> [Your objective]
Give the lines below again exactly, starting with the line that holds "new reader of" and going on through the line that holds "3. Shared bytes, second".

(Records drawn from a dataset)
============

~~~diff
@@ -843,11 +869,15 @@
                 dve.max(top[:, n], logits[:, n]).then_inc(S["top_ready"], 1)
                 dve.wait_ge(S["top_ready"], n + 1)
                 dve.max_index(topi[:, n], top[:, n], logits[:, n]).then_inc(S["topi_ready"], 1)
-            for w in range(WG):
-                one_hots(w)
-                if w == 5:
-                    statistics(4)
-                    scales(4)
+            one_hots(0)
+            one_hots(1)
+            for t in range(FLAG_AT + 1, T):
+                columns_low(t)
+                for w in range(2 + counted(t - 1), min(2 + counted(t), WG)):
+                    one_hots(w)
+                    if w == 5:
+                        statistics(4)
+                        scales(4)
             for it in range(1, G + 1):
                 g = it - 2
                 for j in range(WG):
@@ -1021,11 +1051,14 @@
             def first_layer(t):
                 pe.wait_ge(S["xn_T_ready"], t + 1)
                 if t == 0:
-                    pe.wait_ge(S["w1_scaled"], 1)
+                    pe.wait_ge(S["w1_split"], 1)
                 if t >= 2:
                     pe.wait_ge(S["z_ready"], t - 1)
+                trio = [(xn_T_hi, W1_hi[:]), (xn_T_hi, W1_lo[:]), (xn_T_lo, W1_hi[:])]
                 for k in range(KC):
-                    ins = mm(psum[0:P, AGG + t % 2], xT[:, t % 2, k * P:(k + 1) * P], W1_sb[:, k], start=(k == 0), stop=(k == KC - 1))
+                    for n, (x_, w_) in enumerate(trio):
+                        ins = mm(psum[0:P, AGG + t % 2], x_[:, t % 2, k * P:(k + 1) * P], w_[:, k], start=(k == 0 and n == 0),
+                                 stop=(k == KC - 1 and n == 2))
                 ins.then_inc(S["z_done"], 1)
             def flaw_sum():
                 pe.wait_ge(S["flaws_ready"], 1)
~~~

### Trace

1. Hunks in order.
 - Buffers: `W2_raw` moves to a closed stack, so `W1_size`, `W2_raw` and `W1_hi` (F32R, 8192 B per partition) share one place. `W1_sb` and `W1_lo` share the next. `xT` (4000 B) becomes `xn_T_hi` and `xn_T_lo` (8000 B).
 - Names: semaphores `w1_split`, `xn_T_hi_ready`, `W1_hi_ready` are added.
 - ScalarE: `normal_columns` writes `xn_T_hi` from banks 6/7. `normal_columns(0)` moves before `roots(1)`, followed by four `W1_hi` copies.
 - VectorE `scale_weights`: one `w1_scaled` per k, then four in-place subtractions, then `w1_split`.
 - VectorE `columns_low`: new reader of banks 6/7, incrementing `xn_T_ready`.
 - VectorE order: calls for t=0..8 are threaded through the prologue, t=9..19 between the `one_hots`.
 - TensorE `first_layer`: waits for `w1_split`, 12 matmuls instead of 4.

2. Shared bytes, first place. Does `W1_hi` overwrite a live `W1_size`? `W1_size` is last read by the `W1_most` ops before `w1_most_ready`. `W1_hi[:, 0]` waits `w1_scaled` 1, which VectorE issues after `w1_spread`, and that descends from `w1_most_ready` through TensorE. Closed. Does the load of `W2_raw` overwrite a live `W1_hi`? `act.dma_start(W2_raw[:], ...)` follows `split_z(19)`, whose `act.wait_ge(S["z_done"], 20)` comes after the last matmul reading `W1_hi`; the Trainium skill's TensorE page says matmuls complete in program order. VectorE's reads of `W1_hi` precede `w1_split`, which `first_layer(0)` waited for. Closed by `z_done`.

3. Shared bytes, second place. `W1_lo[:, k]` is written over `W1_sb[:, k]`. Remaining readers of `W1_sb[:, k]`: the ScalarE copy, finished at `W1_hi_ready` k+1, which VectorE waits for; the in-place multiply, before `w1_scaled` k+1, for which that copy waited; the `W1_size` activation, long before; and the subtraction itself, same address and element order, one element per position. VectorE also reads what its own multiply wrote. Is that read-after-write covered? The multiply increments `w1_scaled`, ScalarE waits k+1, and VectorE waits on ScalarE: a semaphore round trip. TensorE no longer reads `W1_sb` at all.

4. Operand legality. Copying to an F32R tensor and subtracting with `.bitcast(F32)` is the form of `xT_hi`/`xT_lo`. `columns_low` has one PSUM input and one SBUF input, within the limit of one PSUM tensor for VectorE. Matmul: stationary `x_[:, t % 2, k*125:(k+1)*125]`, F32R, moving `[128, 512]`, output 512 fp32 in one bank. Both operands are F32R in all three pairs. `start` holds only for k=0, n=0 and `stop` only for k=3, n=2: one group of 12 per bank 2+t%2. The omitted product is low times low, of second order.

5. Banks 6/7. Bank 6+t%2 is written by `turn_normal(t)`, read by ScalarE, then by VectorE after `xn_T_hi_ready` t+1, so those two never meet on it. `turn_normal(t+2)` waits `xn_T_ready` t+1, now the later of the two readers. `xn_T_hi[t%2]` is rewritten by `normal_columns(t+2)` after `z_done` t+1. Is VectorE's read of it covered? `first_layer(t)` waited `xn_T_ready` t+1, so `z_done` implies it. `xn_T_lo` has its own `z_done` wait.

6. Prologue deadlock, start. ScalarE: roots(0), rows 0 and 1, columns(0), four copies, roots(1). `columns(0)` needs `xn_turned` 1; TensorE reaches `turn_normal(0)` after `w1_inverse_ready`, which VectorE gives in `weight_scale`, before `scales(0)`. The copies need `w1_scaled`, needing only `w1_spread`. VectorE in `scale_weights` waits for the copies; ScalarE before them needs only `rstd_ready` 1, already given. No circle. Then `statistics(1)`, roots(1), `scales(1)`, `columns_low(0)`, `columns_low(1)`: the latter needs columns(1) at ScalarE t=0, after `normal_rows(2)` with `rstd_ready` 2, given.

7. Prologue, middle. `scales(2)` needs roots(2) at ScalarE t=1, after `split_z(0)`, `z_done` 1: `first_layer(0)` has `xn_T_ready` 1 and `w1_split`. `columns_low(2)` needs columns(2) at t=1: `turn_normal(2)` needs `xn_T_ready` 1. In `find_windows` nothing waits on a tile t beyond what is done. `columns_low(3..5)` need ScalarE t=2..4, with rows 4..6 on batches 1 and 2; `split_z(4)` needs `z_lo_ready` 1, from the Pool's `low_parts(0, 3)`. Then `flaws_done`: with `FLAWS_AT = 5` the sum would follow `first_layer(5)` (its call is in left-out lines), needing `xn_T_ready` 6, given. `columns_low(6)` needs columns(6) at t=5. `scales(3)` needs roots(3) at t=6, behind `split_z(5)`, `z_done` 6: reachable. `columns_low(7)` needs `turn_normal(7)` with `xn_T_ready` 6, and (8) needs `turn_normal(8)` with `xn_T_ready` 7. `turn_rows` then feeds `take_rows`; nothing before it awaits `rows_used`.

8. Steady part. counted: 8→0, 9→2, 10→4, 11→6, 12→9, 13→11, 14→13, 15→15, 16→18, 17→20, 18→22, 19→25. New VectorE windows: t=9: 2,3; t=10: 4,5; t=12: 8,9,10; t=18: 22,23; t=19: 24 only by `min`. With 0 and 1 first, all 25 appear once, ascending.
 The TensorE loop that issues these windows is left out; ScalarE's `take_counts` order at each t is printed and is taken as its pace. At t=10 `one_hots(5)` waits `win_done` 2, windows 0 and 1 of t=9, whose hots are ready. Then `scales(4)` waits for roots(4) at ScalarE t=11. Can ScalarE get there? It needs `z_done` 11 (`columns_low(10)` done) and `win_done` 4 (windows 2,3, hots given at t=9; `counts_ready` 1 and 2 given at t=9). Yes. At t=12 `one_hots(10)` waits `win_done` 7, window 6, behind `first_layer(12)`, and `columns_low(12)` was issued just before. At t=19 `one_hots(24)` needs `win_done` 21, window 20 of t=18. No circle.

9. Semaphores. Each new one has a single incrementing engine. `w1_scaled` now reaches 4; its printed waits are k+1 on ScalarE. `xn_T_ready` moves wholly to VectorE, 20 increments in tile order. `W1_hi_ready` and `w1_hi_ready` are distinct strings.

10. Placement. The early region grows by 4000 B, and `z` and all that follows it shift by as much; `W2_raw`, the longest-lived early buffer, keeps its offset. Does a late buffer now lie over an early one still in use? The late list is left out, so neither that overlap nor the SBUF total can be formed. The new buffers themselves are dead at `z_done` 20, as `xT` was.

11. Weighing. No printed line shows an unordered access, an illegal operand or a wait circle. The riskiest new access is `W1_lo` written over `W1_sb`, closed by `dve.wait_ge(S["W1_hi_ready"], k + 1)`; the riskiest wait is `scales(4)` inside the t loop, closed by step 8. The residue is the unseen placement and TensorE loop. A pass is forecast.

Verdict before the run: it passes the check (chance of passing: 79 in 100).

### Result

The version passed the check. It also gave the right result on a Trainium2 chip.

============

> [Answer to the problem]
 - VectorE `columns_low`: new reader of banks 6/7, incrementing `xn_T_ready`.
 - VectorE order: calls for t=0..8 are threaded through the prologue, t=9..19 between the `one_hots`.
 - TensorE `first_layer`: waits for `w1_split`, 12 matmuls instead of 4.

2. Shared bytes, first place. Does `W1_hi` overwrite a live `W1_size`? `W1_size` is last read by the `W1_most` ops before `w1_most_ready`. `W1_hi[:, 0]` waits `w1_scaled` 1, which VectorE issues after `w1_spread`, and that descends from `w1_most_ready` through TensorE. Closed. Does the load of `W2_raw` overwrite a live `W1_hi`? `act.dma_start(W2_raw[:], ...)` follows `split_z(19)`, whose `act.wait_ge(S["z_done"], 20)` comes after the last matmul reading `W1_hi`; the Trainium skill's TensorE page says matmuls complete in program order. VectorE's reads of `W1_hi` precede `w1_split`, which `first_layer(0)` waited for. Closed by `z_done`.

3. Shared bytes, second place. `W1_lo[:, k]` is written over `W1_sb[:, k]`. Remaining readers of `W1_sb[:, k]`: the ScalarE copy, finished at `W1_hi_ready` k+1, which VectorE waits for; the in-place multiply, before `w1_scaled` k+1, for which that copy waited; the `W1_size` activation, long before; and the subtraction itself, same address and element order, one element per position. VectorE also reads what its own multiply wrote. Is that read-after-write covered? The multiply increments `w1_scaled`, ScalarE waits k+1, and VectorE waits on ScalarE: a semaphore round trip. TensorE no longer reads `W1_sb` at all.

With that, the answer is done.